The Labour MP showed a willingness to profit from the property sale, he noted. 

Hyzler’s only access to WhatsApp chats between Cutajar and Fenech was through screenshots provided by the Labour MP herself, and the commissioner noted he had no way of verifying whether other messages between the two existed.

What the seller said

Camilleri told Hyzler that he had passed on the €93,000 brokerage fees – half for Farrugia and half for Cutajar – on two separate occasions.

He claimed to have handed Farrugia his half at a Valletta café and that the broker told him he was going to immediately post them in a safe deposit box at a Bank of Valletta branch.

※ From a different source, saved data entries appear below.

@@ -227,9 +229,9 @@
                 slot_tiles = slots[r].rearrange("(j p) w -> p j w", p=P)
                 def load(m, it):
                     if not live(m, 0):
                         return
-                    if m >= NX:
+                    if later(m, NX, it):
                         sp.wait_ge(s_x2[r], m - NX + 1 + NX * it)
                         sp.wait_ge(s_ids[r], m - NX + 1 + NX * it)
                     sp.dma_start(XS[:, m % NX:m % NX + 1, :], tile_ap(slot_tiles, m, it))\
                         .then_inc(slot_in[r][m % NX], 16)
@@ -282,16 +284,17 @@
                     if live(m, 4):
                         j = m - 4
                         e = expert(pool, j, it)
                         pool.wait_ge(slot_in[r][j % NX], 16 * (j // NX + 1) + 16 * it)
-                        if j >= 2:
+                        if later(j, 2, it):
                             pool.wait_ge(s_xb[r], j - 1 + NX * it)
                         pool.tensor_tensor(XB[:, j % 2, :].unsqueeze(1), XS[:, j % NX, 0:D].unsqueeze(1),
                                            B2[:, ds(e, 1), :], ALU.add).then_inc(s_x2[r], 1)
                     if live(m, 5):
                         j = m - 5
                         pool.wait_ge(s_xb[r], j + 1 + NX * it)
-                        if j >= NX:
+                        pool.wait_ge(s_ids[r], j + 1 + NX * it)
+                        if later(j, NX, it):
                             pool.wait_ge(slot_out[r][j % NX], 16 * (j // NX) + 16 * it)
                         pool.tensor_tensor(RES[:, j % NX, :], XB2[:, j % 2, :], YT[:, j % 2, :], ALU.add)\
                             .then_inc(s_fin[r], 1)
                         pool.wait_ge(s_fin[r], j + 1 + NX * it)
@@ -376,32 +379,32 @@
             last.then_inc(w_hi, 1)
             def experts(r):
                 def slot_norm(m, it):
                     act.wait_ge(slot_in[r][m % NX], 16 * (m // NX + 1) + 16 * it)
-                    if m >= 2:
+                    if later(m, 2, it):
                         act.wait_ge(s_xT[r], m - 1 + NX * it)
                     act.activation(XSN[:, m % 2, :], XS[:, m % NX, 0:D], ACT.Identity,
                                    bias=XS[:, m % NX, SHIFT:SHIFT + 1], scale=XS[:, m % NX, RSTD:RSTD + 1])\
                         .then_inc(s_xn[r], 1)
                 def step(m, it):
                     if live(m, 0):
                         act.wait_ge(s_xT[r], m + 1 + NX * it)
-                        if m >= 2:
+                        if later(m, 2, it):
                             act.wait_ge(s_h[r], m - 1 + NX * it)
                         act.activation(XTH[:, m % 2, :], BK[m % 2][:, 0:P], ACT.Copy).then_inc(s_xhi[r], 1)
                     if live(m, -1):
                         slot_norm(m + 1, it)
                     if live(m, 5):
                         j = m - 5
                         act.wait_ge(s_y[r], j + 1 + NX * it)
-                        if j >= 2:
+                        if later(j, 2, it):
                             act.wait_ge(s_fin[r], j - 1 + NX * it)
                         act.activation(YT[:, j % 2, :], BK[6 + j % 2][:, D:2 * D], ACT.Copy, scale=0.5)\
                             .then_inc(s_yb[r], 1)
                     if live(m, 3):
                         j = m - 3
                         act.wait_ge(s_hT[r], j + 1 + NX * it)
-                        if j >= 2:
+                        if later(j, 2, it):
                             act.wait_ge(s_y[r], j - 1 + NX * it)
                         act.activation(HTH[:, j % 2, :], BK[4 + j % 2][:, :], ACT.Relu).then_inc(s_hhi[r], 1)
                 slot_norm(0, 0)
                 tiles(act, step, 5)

Camilleri claimed he gave Cutajar her share of the money in Farrugia’s presence, while dining at a Marsamxett restaurant, Porticello. 

Meanwhile, Lawyer Pierre Lofaro claimed, in writing, that on the day of the promise of sale, Farrugia had said that Cutajar was a broker together with him and that it would therefore be better not to mention the brokerage in the promise of sale document.

Camilleri also claimed, in February of this year, that Farrugia told him Cutajar had gone to Fenech, who gave her €30,000 to split between the two. He believed Fenech had handed Cutajar more than €30,000, but she only passed on €15,000.